Via EDGAR, Email and Courier

Perry J. Hindin
Special Counsel
Office of Mergers and Acquisitions
United States Securities and Exchange Commission
Division of Corporation Finance
100 F Street, N.E.
Washington, D.C. 20549-3561

Re:    Enzo Biochem, Inc.
       Preliminary Proxy Statement filed on February 11, 2020
       File No. 001-09974

Dear Mr. Hindin:

       On behalf of our client, Enzo Biochem, Inc., a New York corporation (the
"Company" or
"we"), set forth below are our responses to comments received from the staff of
the Division of
Corporation Finance (the "Staff") of the Securities and Exchange Commission
(the
"Commission") by letter dated February 13, 2020, with respect to the
preliminary proxy statement
on Schedule 14A filed with the Commission on February11, 2020, File No.
001-09974.

       For your convenience, each response is prefaced by the exact text of the
Staff's
corresponding comment in bold, italicized text.

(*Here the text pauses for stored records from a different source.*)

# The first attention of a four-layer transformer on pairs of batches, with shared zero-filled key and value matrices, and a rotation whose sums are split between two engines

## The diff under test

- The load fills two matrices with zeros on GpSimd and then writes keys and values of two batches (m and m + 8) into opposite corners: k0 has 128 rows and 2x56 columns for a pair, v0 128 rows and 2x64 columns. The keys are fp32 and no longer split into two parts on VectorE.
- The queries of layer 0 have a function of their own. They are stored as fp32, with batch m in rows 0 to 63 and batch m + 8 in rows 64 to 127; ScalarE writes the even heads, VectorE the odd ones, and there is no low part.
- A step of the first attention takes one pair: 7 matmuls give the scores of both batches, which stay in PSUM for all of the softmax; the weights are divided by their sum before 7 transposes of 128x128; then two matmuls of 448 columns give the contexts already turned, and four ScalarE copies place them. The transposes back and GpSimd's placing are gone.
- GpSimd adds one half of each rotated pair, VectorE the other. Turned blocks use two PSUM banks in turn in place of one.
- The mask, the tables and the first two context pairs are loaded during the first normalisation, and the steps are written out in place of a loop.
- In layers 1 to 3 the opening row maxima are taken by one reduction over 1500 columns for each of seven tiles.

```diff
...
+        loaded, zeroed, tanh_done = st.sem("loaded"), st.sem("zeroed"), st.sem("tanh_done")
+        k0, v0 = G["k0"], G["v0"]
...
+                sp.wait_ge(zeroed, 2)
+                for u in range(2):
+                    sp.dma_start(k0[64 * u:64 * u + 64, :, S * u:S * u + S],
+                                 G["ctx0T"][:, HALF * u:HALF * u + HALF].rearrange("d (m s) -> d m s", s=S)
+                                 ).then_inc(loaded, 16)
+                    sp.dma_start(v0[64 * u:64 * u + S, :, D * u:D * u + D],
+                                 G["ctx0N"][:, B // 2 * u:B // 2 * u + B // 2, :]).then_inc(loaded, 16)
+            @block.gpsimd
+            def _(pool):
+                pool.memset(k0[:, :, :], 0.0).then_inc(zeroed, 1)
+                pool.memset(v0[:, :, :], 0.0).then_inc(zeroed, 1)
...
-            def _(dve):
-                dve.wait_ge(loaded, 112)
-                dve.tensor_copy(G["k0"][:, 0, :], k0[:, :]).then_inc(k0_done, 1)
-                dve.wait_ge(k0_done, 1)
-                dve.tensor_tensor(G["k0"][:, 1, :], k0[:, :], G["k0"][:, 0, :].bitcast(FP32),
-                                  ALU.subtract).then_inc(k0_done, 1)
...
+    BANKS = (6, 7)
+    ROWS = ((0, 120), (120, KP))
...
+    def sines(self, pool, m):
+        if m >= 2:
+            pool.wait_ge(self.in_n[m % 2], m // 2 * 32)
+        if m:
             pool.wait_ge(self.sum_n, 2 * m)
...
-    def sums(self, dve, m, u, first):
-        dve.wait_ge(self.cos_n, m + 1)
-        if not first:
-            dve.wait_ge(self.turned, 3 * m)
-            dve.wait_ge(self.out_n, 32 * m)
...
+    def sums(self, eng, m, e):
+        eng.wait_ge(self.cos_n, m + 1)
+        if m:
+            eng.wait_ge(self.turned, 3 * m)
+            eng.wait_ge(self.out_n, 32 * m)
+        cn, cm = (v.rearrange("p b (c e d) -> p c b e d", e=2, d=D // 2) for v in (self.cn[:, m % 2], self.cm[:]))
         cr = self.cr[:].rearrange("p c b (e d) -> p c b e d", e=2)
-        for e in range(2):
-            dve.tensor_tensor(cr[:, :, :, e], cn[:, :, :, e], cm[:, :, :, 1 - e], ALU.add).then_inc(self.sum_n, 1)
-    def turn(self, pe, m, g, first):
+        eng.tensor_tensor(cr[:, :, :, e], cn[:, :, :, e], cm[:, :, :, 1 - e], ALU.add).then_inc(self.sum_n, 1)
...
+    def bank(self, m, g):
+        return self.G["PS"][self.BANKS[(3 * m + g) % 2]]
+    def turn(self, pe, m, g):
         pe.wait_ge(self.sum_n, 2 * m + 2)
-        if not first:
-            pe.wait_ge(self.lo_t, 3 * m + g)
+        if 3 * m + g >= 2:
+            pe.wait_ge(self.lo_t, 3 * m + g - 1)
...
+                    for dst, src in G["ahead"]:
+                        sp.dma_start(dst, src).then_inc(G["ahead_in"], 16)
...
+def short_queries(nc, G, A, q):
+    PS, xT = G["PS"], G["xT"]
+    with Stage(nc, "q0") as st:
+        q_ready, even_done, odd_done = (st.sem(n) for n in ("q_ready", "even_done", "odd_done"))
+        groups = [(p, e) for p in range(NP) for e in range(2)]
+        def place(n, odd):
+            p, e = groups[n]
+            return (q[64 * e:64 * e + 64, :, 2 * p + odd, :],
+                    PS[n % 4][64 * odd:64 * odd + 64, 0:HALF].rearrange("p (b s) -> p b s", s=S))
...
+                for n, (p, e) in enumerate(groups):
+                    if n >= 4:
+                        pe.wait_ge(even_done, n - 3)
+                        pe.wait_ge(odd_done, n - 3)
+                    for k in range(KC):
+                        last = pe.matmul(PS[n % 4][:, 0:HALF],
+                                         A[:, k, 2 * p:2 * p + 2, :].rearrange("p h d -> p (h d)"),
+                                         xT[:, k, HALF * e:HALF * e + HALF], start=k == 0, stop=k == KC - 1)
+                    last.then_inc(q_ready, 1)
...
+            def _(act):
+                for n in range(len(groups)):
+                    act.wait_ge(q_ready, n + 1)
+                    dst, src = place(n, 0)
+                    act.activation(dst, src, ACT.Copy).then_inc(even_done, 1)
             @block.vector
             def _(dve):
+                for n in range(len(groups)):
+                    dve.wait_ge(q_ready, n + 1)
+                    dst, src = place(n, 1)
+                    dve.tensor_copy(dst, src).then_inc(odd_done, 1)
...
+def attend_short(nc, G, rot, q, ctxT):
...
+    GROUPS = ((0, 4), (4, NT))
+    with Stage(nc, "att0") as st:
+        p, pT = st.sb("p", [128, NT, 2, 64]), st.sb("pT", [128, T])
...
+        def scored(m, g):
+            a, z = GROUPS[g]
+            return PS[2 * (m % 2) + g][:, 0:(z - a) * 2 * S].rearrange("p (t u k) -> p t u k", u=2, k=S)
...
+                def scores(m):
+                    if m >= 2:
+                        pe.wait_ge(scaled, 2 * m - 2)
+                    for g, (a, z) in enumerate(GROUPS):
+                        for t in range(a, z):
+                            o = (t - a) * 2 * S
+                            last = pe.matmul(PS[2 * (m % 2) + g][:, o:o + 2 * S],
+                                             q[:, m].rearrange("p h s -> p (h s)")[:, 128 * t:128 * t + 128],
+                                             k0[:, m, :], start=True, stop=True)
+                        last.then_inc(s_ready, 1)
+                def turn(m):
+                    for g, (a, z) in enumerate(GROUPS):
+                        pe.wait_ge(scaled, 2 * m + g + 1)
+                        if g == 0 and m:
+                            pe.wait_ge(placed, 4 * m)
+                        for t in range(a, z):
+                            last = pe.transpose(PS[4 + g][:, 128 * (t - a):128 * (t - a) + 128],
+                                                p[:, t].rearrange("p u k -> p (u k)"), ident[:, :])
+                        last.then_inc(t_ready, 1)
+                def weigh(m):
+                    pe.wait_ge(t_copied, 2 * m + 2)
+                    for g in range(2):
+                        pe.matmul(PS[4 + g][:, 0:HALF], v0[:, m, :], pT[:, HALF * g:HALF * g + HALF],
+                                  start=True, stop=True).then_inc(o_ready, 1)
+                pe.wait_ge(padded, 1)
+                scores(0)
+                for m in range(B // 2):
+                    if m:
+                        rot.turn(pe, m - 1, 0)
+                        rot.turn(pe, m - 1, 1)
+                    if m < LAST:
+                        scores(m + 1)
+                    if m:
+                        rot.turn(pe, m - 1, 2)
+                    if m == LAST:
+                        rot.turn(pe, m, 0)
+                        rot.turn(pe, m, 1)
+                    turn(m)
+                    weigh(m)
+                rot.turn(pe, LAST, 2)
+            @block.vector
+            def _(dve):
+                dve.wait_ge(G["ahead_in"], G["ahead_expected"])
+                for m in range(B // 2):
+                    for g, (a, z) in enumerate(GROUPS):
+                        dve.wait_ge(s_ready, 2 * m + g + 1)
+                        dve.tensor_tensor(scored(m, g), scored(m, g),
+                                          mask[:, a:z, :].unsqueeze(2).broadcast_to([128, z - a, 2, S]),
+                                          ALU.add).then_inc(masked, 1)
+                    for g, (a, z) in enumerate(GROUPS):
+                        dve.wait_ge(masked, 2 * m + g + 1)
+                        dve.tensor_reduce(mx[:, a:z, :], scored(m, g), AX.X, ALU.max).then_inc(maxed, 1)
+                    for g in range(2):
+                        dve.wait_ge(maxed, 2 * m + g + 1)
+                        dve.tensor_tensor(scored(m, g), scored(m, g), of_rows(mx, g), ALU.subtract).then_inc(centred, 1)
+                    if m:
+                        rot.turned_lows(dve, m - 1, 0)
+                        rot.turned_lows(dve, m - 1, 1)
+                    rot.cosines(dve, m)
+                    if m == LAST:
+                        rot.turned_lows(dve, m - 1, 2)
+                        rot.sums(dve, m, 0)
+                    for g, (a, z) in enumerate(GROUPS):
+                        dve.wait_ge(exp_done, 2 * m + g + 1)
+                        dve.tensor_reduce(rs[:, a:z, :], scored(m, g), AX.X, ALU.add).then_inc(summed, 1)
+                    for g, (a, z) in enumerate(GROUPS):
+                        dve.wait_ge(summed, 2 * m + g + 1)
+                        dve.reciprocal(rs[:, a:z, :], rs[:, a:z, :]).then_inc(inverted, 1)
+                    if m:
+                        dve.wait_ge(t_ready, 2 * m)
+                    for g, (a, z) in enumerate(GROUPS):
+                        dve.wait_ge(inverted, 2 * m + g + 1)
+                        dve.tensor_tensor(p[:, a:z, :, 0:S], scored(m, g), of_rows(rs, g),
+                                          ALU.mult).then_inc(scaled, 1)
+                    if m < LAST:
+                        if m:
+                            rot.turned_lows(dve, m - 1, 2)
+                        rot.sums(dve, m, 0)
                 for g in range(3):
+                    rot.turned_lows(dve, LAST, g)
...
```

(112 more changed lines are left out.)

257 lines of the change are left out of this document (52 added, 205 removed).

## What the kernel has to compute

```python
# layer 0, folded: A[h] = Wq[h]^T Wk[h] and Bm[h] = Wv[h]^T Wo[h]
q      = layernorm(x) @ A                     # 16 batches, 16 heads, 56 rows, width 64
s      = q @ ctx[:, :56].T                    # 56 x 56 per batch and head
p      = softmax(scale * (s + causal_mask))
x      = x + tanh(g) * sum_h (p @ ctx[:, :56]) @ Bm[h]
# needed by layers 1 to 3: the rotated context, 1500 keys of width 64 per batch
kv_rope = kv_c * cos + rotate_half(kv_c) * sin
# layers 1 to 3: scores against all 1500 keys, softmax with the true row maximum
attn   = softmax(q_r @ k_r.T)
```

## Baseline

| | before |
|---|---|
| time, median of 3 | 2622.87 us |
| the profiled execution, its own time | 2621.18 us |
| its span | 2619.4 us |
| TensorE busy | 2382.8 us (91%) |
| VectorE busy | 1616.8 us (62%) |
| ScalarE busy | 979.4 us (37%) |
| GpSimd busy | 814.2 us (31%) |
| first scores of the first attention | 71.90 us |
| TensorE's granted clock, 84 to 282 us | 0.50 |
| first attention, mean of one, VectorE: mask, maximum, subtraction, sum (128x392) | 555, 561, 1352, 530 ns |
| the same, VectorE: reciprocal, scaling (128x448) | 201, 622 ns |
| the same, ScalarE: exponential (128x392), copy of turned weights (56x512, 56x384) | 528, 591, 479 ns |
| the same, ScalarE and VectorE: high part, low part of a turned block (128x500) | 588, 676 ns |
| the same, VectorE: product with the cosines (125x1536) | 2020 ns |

All references to page numbers
and captions in our
responses correspond to the Revised Preliminary Proxy Supplement unless
otherwise specified.
Capitalized terms used in this response letter, but not defined herein, have
the meanings given to
them in the Revised Preliminary Proxy Supplement.

1.     We note your response to prior comment 1. We reissue the portion of the
comment
       requesting a description of the procedural requirements to postpone an
annual meeting.

       Response: The Company respectfully acknowledges the Staff's comment and
advises the
       Staff that the procedural requirements for the Company to postpone an
annual meeting are
       as follows:
***Copyrighted Material Omitted
         First, it requires board action.1 Second, it requires a notice to
shareholders.2 Third, it
        requires a new record date if the previous record date is more than
sixty days before the
        date of the rescheduled annual meeting.3 Lastly, it requires the filing
and mailing of a proxy
        supplement.

1
  NY BCL   602 and Article I, Section 1 of the By-Laws.
2
  NY BCL   605 and Article I, Section 3 of the By-Laws.
3
  NY BCL   604(a) and Article VII, Section 6 of the By-Laws.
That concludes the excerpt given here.